[Stored items]
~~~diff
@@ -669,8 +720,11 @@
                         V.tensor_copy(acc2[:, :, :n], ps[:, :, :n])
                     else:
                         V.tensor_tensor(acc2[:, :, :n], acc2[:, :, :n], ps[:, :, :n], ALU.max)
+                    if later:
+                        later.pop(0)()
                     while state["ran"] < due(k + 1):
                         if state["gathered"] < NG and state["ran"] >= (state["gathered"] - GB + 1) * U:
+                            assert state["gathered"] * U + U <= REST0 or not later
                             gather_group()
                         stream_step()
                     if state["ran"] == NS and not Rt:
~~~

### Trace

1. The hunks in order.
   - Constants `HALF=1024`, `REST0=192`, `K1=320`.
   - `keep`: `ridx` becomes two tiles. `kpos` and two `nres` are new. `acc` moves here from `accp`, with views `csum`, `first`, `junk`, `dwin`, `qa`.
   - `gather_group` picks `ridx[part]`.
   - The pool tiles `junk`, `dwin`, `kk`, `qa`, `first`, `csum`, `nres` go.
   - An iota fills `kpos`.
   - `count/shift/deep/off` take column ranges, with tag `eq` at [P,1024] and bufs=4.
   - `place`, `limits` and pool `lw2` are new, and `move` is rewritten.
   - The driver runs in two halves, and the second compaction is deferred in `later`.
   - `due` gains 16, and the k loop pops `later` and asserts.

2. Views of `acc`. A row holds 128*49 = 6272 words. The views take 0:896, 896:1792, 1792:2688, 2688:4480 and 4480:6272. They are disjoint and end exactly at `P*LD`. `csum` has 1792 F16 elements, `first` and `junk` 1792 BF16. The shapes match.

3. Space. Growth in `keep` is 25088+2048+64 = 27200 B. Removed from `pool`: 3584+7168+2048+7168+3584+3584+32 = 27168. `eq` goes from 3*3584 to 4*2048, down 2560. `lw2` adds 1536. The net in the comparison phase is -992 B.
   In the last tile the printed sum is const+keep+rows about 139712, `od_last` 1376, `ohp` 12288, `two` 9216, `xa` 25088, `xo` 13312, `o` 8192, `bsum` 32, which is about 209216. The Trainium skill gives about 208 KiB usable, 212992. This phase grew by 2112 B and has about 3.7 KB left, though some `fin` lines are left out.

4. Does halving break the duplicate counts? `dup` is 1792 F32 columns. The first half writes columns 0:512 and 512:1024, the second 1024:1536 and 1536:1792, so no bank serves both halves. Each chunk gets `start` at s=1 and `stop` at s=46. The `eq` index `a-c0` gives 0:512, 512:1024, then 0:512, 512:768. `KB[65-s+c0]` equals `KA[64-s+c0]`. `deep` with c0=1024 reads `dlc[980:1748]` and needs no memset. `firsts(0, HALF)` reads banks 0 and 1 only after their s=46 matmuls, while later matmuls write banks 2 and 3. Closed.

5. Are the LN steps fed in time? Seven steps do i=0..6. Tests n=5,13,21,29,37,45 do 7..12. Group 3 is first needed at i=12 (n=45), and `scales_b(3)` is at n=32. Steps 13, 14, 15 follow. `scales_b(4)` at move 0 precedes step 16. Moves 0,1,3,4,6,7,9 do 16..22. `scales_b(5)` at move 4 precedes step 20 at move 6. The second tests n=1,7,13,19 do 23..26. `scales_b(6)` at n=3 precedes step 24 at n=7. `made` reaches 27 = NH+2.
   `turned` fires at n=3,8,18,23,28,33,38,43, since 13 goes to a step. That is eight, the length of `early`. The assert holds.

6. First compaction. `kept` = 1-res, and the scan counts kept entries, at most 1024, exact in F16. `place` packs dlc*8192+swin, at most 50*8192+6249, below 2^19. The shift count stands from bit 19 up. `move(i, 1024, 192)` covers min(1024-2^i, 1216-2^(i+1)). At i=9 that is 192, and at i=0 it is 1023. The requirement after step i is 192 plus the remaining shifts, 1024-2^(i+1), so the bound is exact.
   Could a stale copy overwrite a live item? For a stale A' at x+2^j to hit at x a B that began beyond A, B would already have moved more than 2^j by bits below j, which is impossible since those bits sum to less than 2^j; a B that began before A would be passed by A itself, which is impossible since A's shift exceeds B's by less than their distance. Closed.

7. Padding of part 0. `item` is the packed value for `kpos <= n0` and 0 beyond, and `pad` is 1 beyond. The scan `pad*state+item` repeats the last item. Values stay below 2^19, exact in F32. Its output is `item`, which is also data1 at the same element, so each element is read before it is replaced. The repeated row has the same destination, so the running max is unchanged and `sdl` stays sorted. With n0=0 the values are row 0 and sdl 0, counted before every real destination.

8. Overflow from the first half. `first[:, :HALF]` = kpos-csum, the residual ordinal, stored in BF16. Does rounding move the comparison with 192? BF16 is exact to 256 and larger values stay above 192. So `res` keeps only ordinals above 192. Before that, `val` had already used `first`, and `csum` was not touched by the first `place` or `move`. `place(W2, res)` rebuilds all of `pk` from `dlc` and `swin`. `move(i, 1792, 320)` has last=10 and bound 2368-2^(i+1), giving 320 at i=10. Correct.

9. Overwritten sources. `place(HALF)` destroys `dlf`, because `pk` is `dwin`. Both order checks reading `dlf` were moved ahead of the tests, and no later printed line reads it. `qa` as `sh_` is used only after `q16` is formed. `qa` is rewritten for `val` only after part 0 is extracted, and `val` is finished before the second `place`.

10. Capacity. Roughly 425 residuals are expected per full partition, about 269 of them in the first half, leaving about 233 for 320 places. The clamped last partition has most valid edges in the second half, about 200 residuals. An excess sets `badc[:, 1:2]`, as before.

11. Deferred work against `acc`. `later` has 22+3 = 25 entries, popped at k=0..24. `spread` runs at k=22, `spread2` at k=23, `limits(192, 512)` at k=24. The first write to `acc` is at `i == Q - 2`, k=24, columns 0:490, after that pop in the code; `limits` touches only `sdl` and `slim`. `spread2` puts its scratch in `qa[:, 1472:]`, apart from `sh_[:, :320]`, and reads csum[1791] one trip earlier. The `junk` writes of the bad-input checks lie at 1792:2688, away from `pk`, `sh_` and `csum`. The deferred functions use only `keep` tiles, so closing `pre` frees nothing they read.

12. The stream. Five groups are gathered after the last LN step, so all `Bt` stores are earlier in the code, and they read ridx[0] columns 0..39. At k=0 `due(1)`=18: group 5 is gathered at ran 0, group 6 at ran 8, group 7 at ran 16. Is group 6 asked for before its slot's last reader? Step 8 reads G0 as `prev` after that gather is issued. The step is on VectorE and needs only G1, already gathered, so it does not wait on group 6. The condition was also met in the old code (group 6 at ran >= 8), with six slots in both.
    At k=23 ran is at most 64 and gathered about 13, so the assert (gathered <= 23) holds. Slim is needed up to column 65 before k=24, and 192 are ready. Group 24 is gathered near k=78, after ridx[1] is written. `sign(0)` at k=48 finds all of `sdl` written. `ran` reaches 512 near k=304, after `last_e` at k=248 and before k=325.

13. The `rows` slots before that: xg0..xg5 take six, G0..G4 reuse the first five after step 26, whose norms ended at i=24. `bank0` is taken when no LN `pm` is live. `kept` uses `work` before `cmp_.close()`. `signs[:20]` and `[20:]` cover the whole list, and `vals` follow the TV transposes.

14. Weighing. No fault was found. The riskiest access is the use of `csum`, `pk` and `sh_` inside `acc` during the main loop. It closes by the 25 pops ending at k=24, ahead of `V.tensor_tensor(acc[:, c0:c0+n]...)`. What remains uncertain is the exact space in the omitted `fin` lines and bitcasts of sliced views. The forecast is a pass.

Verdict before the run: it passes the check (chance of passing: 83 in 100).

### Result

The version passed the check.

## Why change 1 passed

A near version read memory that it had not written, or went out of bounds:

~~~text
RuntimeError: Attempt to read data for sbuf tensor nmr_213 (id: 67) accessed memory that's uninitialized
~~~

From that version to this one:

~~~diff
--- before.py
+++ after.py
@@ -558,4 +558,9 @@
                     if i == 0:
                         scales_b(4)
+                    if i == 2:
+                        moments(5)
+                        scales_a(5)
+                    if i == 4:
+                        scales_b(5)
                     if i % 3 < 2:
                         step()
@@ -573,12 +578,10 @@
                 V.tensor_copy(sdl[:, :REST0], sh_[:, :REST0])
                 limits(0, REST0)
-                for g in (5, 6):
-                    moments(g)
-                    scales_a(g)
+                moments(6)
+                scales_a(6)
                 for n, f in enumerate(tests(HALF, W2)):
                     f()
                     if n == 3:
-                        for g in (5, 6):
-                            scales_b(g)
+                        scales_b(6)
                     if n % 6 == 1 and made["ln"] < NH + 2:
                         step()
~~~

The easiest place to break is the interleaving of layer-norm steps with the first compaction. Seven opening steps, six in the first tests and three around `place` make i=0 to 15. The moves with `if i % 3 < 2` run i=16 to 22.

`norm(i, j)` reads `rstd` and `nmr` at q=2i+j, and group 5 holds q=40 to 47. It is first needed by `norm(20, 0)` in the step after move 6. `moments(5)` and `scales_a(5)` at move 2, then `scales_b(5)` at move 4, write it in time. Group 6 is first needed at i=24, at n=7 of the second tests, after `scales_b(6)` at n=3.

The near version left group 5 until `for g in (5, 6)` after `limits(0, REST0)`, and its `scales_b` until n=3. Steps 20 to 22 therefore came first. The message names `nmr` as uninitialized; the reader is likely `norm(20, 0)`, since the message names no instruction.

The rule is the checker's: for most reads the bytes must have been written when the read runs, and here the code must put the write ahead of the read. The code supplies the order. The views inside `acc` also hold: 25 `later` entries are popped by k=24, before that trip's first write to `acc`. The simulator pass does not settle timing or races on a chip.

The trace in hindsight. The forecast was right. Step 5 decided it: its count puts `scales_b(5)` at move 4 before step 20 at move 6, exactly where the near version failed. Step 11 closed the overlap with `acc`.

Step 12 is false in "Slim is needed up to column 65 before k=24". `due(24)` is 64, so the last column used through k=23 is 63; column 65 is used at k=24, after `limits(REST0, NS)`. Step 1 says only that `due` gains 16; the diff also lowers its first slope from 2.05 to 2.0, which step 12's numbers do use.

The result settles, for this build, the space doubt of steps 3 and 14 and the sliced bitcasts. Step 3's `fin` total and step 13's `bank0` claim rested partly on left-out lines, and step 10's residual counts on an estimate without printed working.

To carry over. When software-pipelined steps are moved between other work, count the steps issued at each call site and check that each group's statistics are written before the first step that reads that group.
---
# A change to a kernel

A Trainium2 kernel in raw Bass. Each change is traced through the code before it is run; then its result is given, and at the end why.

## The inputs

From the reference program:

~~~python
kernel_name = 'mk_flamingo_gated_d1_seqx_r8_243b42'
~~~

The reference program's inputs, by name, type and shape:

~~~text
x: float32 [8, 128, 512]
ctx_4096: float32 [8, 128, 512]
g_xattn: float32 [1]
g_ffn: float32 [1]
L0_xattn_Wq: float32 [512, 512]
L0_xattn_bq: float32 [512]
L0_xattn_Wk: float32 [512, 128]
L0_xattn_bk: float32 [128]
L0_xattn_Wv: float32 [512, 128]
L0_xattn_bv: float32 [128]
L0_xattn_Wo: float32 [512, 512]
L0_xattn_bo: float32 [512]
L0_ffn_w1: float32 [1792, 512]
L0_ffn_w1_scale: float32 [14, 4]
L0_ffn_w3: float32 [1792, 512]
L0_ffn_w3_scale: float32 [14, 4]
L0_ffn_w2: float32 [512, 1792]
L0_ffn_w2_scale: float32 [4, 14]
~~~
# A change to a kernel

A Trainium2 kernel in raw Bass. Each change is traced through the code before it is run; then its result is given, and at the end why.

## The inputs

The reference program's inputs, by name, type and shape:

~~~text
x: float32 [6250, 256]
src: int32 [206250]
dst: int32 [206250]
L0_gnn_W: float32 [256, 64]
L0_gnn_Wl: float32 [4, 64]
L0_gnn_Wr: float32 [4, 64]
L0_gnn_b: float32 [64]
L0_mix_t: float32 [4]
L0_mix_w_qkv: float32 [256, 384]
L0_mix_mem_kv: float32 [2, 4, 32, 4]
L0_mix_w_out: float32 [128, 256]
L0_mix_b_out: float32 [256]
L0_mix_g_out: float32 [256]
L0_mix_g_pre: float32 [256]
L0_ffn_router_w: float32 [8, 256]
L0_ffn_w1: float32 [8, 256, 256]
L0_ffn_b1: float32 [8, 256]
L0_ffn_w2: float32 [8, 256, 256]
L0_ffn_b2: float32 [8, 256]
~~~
...
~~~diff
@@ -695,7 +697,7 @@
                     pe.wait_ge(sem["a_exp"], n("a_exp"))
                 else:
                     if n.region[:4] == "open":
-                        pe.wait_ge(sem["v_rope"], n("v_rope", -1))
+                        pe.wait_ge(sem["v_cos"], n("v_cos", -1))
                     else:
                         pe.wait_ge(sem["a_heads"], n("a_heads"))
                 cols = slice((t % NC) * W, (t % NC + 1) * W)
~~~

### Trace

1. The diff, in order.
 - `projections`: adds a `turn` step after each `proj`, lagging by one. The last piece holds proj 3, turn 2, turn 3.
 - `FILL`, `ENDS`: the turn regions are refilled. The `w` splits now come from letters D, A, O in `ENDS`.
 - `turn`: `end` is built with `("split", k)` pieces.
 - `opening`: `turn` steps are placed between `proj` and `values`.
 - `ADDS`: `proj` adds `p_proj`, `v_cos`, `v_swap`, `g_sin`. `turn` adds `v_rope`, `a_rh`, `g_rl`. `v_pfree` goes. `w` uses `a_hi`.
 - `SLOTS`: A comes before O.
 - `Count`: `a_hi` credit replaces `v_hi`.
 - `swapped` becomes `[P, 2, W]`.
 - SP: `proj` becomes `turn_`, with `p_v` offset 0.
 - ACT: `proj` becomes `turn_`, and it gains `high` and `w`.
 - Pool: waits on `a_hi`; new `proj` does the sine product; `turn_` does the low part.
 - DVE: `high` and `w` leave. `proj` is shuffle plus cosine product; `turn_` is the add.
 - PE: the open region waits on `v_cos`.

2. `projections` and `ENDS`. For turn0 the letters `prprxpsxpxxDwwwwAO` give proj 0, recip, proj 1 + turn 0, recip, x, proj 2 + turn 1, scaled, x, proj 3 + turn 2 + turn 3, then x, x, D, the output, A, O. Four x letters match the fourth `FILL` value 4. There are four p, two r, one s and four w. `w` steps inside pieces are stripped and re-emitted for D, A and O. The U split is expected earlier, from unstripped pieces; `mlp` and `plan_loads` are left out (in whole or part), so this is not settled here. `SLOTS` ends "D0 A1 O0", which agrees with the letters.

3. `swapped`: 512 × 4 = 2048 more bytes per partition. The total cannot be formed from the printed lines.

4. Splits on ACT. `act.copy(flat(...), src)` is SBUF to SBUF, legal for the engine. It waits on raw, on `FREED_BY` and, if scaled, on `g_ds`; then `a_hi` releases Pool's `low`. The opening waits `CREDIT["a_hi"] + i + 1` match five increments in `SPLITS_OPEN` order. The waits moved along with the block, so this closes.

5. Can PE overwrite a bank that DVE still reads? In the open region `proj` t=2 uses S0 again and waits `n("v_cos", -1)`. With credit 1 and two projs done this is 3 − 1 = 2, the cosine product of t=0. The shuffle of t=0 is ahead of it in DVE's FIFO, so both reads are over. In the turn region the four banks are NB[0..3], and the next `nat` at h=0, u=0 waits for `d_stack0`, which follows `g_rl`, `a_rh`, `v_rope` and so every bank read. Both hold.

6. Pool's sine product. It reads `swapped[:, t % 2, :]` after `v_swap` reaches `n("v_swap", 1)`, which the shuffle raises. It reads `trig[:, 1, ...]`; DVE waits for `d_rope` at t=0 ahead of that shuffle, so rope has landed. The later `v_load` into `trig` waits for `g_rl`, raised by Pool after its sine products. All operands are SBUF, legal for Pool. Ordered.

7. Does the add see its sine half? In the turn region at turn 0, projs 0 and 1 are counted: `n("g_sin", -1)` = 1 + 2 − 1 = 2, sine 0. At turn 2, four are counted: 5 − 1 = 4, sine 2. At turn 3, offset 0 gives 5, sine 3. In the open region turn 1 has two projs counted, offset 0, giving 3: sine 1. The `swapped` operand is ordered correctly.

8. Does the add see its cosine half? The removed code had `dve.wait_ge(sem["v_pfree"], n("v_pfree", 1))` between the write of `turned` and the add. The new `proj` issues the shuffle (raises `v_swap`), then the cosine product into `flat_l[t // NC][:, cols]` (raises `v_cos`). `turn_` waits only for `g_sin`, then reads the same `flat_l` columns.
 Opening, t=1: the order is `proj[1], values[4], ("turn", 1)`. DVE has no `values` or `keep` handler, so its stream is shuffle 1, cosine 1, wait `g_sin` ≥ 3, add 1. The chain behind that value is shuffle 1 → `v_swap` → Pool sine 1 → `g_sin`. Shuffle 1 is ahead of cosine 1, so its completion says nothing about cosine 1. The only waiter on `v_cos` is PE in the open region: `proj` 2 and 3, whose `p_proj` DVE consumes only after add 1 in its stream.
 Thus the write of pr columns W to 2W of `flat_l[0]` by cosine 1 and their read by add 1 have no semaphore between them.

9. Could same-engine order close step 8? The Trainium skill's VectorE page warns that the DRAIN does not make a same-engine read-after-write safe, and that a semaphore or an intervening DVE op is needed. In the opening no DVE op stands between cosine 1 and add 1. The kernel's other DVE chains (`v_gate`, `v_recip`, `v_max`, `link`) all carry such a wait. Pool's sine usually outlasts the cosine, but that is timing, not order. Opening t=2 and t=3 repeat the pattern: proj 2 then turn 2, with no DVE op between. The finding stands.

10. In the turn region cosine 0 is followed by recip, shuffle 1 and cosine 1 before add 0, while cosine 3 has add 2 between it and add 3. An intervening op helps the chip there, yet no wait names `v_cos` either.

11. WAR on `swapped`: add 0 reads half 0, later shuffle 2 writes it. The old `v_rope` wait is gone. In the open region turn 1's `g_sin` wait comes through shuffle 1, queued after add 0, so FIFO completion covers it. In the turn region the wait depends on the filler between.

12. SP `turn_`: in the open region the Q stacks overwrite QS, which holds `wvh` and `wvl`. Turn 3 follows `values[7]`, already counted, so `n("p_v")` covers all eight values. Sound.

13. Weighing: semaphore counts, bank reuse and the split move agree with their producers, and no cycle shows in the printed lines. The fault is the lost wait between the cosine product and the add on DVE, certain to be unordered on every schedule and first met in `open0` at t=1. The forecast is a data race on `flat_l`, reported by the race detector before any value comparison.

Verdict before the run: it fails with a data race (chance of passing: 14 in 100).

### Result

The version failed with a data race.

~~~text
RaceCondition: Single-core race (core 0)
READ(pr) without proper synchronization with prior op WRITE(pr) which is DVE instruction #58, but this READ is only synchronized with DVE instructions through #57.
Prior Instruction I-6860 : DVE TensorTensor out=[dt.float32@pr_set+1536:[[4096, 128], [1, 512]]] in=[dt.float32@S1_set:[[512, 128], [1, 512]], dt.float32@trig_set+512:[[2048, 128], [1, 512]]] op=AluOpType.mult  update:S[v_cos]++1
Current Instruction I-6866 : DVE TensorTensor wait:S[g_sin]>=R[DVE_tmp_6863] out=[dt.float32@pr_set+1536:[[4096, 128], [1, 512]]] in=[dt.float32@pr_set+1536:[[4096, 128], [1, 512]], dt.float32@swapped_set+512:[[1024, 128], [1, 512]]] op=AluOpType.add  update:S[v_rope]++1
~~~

Your task:
Among the entries above, the line containing "- An iota fills", the line containing "4. Does halving", and all lines between them are to be restated word for word; nothing else belongs in the reply.

Reply to the exercise:
   - An iota fills `kpos`.
   - `count/shift/deep/off` take column ranges, with tag `eq` at [P,1024] and bufs=4.
   - `place`, `limits` and pool `lw2` are new, and `move` is rewritten.
   - The driver runs in two halves, and the second compaction is deferred in `later`.
   - `due` gains 16, and the k loop pops `later` and asserts.

2. Views of `acc`. A row holds 128*49 = 6272 words. The views take 0:896, 896:1792, 1792:2688, 2688:4480 and 4480:6272. They are disjoint and end exactly at `P*LD`. `csum` has 1792 F16 elements, `first` and `junk` 1792 BF16. The shapes match.

3. Space. Growth in `keep` is 25088+2048+64 = 27200 B. Removed from `pool`: 3584+7168+2048+7168+3584+3584+32 = 27168. `eq` goes from 3*3584 to 4*2048, down 2560. `lw2` adds 1536. The net in the comparison phase is -992 B.
   In the last tile the printed sum is const+keep+rows about 139712, `od_last` 1376, `ohp` 12288, `two` 9216, `xa` 25088, `xo` 13312, `o` 8192, `bsum` 32, which is about 209216. The Trainium skill gives about 208 KiB usable, 212992. This phase grew by 2112 B and has about 3.7 KB left, though some `fin` lines are left out.

4. Does halving break the duplicate counts? `dup` is 1792 F32 columns. The first half writes columns 0:512 and 512:1024, the second 1024:1536 and 1536:1792, so no bank serves both halves. Each chunk gets `start` at s=1 and `stop` at s=46. The `eq` index `a-c0` gives 0:512, 512:1024, then 0:512, 512:768. `KB[65-s+c0]` equals `KA[64-s+c0]`. `deep` with c0=1024 reads `dlc[980:1748]` and needs no memset. `firsts(0, HALF)` reads banks 0 and 1 only after their s=46 matmuls, while later matmuls write banks 2 and 3. Closed.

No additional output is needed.